Pero, si la cosificación plástica del hombre priva a su vida de la posibilidad de tener sentido, su elevación elegiaca hace todo lo contrario. Con sencillez ha descrito Monique Joly el informe del Ministro Plenipotenciario de España a su superior en Madrid sobre la muerte de Lucas Rosales como la caída del «defensor de las fuerzas del orden frente a la anarquía» (419). Al fin y al cabo, el ministro representa al gobierno de Franco, que también afirmaba el orden con preferencia a cualesquiera otros valores civiles. Pero, en realidad, el texto del ministro reviste el tono de una elegía, realzando a Lucas Rosales sobre el medio ambiente en que le había tocado vivir. Tras una descripción minuciosa del escenario del asesinato, con alusiones a la hora, a la disposición espacial del lugar del atentado y al posible escondite de los asesinos, aparece un elogio de «sus notables condiciones de carácter, unidas a su relieve social». Líder nato, supo conservar su calma mientras otros de su posición social se desmoralizaban ante la demagogia desencadenada por Bocanegra. Hasta el locutor de radio de quien el ministro recibió su información sobre la muerte del senador, había leído la noticia sobremanera conmovido. El evento -en ello parecen concurrir todos-, ha de tener un impacto decisivo en el destino del país. En suma, a juicio del ministro, Lucas Rosales ha vivido como un héroe. El perspectivismo de Muertes de perro llega a su cumbre, en opinión de los críticos, con la dinámica caracterización del senador Rosales, terrateniente temido por sus enemigos y apreciado y respetado por quienes compartían sus valores.

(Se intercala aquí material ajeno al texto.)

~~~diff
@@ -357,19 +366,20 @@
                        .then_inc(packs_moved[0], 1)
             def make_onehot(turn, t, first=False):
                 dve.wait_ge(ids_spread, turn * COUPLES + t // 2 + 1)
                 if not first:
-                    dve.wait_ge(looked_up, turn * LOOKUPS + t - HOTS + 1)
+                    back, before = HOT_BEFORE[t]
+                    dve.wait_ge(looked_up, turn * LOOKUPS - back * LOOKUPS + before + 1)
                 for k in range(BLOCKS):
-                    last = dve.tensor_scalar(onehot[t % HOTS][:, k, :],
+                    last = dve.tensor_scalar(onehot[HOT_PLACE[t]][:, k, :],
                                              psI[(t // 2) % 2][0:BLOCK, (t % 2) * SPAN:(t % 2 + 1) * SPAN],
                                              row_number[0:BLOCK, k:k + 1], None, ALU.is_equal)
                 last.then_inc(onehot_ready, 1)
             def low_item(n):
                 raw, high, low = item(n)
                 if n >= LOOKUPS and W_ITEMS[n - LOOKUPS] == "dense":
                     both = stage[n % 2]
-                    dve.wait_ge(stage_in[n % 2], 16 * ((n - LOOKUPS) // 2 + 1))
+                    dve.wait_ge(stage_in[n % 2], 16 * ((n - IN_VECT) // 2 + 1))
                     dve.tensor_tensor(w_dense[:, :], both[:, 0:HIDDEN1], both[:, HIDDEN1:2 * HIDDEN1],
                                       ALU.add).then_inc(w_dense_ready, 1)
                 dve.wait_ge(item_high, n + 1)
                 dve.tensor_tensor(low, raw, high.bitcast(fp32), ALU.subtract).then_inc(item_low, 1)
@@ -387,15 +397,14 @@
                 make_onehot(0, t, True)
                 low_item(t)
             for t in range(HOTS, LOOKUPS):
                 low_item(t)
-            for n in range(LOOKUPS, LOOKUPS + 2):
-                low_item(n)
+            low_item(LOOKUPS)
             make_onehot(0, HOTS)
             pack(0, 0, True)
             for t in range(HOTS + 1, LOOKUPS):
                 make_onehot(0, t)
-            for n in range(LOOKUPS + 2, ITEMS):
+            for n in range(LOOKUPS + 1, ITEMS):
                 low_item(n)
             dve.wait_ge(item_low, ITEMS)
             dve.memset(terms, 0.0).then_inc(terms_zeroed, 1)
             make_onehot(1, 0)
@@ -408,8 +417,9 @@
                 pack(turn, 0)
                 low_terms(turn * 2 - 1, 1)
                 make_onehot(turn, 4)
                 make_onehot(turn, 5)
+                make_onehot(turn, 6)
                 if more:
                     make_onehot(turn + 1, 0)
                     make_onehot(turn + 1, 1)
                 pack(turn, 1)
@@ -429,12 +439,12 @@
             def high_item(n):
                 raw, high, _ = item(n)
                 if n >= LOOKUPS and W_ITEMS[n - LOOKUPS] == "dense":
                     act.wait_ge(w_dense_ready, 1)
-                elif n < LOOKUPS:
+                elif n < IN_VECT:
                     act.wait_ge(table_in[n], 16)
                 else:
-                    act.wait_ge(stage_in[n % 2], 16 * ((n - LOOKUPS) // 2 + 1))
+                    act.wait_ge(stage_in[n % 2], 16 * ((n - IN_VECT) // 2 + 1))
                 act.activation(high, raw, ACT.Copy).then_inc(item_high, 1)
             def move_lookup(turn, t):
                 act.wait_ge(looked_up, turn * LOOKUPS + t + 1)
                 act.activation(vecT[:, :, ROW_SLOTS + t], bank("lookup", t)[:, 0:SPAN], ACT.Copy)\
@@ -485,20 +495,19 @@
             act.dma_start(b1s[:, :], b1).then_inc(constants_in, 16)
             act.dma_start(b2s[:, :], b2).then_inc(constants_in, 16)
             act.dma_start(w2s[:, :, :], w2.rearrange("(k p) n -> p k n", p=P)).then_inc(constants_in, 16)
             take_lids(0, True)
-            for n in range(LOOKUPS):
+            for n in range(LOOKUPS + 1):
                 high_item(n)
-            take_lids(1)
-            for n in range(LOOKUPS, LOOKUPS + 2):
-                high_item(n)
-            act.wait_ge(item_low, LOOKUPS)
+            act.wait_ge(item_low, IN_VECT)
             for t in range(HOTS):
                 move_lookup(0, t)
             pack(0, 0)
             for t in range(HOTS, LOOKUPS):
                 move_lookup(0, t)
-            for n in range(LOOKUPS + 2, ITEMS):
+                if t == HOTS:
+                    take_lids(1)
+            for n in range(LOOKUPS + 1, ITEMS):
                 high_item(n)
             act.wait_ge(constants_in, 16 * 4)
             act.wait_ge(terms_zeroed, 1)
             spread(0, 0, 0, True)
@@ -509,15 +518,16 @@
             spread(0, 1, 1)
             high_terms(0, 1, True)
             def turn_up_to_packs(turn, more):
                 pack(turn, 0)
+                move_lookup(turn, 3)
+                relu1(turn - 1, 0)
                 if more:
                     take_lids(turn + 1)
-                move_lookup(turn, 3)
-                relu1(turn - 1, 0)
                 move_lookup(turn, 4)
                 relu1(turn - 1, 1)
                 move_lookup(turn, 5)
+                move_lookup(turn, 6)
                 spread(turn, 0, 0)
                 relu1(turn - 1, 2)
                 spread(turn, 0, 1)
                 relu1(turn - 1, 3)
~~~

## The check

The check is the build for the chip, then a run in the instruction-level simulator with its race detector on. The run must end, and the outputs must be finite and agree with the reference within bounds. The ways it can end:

[g] Estructura de la novela: el sendero descendente en espiral
Podríamos resumir en pocas palabras el tema de nuestra novela: en una época de crisis como la actual, la marcha de la historia resta sentido a la vida. La existencia individual va perdiendo su significación en un ritmo cíclico, y este hecho tal vez explicaría la impresión de Monique Joly de la circularidad de los juegos de perspectivas en Muertes de perro: «El retorno cíclico de ciertos personajes […] o de ciertos lugares […] la reaparición de ciertos temas, todo esto presta al mundo de Muertes de perro una presencia casi obsesiva» (429). El retorno ocurre con cierta periodicidad y con una simetría sorprendente. Al retornar, un motivo o episodio vuelve en forma cada vez más desvitalizada, menos humana, más carente de sentido existencial. La obra empieza y termina con el mismo motivo histórico, la caída y muerte de Bocanegra, prolongada y epilogada por el malogrado historiador Pinedo. Pero, ¡qué contraste entre el principio y el fin!: si Pinedo parte del afán de prestar sentido a su propia vida conservando y escribiendo la historia de su país, acaba por abandonar su historiografía, involucrándose directamente en una historia que, según la experiencia ha mostrado, priva a la existencia de sentido. Lo mismo que el Infierno dantesco, Muertes de perro prosigue en círculos descendentes, con episodios de cada vez mayor depravación, hasta desembocar en el tiranicidio / ¿parricidio? cometido por Tadeo y, en un nivel inferior aún, en el asesinato en que Pinedo imita a Tadeo, matando a Olóriz. Con cada vuelta dada alrededor del eje de la novela, que es la relación entre el dictador y su secretario, el lector se siente más próximo a la verdad histórica sobre el asunto, pero más distante de la verdad de la vida humana.